[EXERCISE DETAILS] Return all lines of the data in which the string "passed" occurs.
== Segment start ==
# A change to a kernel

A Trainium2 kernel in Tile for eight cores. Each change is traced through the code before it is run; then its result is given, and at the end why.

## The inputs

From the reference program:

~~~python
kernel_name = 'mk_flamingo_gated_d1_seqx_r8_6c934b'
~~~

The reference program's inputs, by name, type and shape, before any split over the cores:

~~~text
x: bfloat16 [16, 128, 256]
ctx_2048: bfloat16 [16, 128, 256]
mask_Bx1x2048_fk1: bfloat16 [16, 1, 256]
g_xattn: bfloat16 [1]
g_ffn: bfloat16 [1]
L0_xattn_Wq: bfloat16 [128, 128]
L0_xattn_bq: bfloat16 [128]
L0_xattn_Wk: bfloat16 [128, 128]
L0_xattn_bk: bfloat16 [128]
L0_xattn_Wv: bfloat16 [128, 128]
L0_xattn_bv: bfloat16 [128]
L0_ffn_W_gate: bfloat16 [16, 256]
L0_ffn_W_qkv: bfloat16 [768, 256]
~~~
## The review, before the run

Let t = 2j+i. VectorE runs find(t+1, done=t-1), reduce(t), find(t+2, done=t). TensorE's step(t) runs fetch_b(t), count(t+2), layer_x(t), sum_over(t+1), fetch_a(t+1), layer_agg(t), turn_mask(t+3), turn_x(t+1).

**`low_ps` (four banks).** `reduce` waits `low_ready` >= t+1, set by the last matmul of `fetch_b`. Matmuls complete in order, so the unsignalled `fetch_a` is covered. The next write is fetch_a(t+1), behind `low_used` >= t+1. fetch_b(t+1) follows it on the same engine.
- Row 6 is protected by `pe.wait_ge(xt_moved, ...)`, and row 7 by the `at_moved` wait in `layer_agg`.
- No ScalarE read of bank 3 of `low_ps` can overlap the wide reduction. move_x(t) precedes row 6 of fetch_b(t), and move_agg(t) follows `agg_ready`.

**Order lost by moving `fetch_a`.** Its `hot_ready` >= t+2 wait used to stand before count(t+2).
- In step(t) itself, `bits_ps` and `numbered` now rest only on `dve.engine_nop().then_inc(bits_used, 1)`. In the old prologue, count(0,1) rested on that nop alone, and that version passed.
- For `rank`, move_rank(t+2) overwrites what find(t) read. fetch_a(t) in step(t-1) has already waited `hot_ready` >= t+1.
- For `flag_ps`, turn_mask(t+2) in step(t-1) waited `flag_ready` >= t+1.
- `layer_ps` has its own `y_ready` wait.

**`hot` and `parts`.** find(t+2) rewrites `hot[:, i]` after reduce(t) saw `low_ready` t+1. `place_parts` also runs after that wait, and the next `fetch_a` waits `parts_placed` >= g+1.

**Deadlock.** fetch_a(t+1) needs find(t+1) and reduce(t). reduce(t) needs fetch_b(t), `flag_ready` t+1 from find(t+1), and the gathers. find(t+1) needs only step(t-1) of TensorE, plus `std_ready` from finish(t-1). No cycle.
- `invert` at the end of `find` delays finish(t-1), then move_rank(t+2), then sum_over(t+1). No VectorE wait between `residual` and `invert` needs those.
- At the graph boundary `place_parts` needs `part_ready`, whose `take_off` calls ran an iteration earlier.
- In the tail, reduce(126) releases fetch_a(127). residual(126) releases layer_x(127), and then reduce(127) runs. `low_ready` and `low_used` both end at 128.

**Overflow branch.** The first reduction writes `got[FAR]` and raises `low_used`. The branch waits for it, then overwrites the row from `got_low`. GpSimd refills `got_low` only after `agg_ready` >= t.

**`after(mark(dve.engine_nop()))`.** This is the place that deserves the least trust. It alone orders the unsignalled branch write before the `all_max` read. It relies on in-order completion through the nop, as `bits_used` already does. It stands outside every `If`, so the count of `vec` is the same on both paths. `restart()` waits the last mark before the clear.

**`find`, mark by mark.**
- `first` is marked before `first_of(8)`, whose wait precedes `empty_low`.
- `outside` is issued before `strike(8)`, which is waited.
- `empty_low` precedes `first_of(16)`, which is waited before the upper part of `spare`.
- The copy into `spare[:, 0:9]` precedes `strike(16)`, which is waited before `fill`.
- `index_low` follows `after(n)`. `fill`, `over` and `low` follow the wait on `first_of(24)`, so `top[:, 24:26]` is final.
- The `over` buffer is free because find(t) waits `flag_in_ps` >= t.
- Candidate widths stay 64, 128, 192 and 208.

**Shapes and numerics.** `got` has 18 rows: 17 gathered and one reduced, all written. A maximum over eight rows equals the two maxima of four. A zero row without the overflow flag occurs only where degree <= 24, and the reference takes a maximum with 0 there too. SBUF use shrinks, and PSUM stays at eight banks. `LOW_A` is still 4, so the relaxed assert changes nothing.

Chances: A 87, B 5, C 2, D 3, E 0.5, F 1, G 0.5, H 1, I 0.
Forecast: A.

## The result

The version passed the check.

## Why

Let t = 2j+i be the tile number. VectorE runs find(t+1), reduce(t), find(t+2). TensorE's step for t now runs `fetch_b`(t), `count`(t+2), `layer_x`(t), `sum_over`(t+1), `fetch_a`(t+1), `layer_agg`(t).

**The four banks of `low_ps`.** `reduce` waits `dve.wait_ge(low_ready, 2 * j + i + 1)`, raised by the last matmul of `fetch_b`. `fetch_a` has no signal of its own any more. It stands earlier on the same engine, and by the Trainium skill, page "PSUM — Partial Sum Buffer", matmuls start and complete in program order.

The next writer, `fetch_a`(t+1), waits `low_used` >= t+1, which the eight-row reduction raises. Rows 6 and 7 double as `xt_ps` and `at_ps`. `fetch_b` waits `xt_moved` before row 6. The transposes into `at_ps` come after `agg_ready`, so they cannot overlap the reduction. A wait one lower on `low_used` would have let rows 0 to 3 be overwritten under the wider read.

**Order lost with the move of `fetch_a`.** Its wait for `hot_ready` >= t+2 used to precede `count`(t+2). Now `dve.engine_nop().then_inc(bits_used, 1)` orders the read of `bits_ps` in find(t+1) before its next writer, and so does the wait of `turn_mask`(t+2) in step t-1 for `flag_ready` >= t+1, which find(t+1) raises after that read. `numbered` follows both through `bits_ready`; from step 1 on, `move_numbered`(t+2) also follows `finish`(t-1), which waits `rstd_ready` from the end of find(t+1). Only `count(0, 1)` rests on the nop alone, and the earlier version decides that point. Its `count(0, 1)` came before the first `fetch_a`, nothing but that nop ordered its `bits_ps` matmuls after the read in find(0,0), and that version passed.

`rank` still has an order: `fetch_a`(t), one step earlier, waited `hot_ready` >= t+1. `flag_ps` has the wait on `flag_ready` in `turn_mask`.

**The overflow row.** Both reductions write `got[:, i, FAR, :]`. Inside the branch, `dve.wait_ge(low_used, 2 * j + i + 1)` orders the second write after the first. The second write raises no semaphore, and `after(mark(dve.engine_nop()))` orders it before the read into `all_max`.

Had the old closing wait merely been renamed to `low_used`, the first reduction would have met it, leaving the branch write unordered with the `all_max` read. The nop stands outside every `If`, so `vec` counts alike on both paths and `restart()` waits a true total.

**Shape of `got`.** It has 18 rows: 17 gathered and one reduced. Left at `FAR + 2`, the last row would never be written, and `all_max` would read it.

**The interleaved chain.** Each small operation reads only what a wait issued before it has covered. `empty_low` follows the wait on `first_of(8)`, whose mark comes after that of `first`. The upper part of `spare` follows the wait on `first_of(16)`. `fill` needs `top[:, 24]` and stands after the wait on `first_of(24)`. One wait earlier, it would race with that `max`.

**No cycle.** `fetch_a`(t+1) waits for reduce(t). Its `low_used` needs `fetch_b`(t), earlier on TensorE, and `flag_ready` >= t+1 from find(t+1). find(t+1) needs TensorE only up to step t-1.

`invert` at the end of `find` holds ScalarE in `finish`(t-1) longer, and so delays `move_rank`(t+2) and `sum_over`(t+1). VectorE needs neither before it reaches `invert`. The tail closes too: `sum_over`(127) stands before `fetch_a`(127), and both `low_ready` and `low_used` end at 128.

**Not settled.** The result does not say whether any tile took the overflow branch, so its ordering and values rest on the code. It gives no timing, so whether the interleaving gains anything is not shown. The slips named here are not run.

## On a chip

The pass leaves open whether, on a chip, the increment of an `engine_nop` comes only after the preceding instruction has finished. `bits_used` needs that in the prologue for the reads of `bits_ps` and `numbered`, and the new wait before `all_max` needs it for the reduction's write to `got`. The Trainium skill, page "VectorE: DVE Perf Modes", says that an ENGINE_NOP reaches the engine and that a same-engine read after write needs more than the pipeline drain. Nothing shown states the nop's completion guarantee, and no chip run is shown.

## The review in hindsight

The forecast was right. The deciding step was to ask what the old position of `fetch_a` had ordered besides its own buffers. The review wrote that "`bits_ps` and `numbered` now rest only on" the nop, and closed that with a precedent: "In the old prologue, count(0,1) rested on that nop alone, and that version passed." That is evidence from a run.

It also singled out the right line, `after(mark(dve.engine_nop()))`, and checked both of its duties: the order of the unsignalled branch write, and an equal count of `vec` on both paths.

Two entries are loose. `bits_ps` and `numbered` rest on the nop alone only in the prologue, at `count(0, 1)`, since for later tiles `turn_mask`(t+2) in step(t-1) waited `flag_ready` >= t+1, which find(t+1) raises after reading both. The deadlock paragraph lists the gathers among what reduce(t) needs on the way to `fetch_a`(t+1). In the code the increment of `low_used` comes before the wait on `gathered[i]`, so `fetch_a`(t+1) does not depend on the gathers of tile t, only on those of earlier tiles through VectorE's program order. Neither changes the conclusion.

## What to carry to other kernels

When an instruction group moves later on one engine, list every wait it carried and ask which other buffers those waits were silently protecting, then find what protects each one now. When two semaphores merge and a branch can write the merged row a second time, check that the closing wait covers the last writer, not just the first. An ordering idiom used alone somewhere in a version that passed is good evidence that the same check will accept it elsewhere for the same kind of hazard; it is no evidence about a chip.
== Segment end ==
[ANSWER SPACE]
- In step(t) itself, `bits_ps` and `numbered` now rest only on `dve.engine_nop().then_inc(bits_used, 1)`. In the old prologue, count(0,1) rested on that nop alone, and that version passed.
The version passed the check.
**Order lost with the move of `fetch_a`.** Its wait for `hot_ready` >= t+2 used to precede `count`(t+2). Now `dve.engine_nop().then_inc(bits_used, 1)` orders the read of `bits_ps` in find(t+1) before its next writer, and so does the wait of `turn_mask`(t+2) in step t-1 for `flag_ready` >= t+1, which find(t+1) raises after that read. `numbered` follows both through `bits_ready`; from step 1 on, `move_numbered`(t+2) also follows `finish`(t-1), which waits `rstd_ready` from the end of find(t+1). Only `count(0, 1)` rests on the nop alone, and the earlier version decides that point. Its `count(0, 1)` came before the first `fetch_a`, nothing but that nop ordered its `bits_ps` matmuls after the read in find(0,0), and that version passed.
The forecast was right. The deciding step was to ask what the old position of `fetch_a` had ordered besides its own buffers. The review wrote that "`bits_ps` and `numbered` now rest only on" the nop, and closed that with a precedent: "In the old prologue, count(0,1) rested on that nop alone, and that version passed." That is evidence from a run.
When an instruction group moves later on one engine, list every wait it carried and ask which other buffers those waits were silently protecting, then find what protects each one now. When two semaphores merge and a branch can write the merged row a second time, check that the closing wait covers the last writer, not just the first. An ordering idiom used alone somewhere in a version that passed is good evidence that the same check will accept it elsewhere for the same kind of hazard; it is no evidence about a chip.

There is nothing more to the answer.